● **Exercise aim**
Copy word for word each line from the one that has "L2_ffn_br: float32 [8]" to the last line of the records, with no other lines.

Top of Input material

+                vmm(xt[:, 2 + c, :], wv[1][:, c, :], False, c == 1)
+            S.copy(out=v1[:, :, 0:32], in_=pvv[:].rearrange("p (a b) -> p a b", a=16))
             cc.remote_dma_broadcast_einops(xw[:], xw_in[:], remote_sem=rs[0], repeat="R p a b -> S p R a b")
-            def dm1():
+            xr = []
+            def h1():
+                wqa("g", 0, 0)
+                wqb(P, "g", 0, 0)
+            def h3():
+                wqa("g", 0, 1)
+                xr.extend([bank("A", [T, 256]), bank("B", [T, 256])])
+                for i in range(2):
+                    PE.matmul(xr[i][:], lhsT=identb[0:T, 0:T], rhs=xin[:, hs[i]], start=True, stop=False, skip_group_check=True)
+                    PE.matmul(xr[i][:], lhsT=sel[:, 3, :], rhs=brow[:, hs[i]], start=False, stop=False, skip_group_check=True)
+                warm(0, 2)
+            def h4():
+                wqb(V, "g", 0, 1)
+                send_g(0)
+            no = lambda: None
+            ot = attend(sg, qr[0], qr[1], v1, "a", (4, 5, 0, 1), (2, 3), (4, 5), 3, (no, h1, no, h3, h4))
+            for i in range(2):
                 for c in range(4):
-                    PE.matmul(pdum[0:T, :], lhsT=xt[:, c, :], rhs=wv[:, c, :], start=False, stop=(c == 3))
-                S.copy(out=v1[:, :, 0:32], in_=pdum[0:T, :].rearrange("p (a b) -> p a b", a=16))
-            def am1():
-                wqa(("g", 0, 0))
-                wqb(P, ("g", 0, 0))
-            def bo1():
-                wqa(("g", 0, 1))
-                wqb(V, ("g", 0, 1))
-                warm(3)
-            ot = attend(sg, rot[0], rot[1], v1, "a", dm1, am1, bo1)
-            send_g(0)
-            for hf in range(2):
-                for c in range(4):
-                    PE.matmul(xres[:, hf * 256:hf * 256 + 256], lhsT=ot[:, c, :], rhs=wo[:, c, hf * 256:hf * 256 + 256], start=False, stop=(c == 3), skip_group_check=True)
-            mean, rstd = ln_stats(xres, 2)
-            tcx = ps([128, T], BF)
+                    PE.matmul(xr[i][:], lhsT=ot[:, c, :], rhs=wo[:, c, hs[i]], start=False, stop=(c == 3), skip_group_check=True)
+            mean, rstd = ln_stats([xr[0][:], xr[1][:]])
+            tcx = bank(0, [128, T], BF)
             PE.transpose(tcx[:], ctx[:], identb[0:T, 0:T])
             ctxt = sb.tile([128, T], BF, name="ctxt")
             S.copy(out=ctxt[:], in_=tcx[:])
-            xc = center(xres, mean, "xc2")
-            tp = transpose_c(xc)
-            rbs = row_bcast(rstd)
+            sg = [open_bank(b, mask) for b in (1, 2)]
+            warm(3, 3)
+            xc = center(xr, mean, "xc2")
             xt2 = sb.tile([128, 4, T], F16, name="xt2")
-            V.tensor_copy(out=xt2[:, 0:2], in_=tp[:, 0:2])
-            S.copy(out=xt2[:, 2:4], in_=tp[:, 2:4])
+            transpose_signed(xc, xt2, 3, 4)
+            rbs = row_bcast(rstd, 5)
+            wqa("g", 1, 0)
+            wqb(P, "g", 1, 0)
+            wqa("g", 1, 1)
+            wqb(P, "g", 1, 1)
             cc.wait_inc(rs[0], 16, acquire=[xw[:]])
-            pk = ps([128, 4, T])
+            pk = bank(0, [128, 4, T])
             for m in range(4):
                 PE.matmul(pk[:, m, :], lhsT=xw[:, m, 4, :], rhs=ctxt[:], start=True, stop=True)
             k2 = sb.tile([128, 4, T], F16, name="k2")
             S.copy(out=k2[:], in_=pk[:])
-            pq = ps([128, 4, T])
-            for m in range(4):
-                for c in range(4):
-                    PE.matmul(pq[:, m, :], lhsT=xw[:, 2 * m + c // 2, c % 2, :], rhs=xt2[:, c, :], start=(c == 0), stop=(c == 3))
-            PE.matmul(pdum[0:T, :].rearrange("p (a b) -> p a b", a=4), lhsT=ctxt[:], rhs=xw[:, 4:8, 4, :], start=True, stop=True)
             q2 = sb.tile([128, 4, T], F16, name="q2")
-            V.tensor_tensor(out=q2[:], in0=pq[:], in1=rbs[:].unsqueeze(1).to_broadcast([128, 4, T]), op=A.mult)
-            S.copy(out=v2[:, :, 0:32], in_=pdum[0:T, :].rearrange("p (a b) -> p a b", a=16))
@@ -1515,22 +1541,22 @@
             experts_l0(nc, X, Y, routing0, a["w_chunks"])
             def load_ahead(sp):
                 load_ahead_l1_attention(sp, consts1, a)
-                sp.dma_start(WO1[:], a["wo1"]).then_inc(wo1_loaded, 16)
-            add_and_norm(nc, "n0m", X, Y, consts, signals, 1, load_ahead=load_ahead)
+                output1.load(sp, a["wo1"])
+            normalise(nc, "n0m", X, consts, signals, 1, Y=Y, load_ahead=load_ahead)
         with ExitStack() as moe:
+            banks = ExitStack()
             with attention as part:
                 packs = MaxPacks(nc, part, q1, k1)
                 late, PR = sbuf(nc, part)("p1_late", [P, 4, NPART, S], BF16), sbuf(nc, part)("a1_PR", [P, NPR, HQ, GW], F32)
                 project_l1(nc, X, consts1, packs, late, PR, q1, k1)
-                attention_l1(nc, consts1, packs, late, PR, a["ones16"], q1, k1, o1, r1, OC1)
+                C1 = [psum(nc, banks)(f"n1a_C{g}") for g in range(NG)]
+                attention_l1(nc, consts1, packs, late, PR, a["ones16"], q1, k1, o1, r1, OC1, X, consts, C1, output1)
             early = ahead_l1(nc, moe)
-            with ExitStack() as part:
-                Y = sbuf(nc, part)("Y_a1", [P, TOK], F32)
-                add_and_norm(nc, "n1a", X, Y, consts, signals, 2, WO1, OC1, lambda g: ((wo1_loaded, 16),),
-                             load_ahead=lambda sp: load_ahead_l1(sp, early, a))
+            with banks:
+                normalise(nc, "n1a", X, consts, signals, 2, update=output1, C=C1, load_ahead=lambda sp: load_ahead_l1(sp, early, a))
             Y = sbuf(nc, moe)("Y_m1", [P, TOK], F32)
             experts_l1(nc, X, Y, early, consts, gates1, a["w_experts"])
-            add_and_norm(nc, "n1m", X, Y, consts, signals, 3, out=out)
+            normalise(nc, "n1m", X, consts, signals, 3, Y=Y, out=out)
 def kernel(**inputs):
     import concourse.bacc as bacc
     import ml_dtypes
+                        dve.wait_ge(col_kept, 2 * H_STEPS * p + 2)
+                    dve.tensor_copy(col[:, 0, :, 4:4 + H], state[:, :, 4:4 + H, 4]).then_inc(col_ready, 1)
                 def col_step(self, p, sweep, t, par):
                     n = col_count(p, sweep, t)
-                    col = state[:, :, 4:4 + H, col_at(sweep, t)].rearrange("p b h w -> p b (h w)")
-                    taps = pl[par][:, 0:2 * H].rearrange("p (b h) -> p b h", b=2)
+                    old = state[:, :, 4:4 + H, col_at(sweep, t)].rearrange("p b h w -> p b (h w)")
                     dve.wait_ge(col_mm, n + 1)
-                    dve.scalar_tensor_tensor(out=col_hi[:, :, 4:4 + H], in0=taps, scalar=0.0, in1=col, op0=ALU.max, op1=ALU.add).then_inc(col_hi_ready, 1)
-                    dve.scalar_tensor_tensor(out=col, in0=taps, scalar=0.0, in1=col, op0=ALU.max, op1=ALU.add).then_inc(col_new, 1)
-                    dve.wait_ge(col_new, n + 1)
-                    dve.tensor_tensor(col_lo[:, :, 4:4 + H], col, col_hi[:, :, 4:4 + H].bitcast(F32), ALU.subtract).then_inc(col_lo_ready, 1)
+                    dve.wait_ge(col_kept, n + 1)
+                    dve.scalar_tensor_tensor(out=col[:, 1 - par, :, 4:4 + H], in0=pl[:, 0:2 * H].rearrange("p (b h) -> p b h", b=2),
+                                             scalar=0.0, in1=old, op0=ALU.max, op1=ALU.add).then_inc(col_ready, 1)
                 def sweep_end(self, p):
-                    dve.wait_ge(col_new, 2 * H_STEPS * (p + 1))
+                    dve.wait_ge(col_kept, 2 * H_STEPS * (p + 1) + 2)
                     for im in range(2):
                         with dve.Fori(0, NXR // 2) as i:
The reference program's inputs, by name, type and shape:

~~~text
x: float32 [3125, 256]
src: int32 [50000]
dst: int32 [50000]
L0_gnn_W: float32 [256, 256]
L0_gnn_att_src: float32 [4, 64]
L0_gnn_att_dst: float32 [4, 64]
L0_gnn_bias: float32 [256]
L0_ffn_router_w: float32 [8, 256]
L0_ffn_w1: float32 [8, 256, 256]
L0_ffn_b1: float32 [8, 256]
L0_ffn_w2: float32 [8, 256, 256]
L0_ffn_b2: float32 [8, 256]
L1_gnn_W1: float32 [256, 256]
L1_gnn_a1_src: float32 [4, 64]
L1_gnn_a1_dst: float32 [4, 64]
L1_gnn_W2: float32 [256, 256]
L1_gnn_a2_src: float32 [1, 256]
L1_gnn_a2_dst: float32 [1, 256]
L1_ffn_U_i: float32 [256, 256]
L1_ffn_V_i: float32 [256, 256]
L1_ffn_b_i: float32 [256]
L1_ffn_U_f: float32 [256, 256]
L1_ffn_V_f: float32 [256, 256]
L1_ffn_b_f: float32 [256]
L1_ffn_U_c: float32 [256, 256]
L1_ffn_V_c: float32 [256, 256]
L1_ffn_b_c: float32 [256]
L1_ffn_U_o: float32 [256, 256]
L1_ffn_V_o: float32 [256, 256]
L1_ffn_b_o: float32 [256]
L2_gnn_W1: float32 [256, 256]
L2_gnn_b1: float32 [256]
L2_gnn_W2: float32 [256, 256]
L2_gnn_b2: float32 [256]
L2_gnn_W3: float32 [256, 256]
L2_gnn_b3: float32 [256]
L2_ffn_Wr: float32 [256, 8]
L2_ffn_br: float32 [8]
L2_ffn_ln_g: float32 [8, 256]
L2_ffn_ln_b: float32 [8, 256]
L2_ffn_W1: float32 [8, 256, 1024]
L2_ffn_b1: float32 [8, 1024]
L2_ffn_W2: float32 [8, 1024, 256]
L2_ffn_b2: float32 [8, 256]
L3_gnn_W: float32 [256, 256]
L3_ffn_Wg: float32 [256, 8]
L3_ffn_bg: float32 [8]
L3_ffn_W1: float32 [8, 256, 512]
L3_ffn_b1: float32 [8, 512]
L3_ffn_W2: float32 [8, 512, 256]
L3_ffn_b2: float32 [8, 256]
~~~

Bottom of Input material

● **Response**
L2_ffn_br: float32 [8]
L2_ffn_ln_g: float32 [8, 256]
L2_ffn_ln_b: float32 [8, 256]
L2_ffn_W1: float32 [8, 256, 1024]
L2_ffn_b1: float32 [8, 1024]
L2_ffn_W2: float32 [8, 1024, 256]
L2_ffn_b2: float32 [8, 256]
L3_gnn_W: float32 [256, 256]
L3_ffn_Wg: float32 [256, 8]
L3_ffn_bg: float32 [8]
L3_ffn_W1: float32 [8, 256, 512]
L3_ffn_b1: float32 [8, 512]
L3_ffn_W2: float32 [8, 512, 256]
L3_ffn_b2: float32 [8, 256]
~~~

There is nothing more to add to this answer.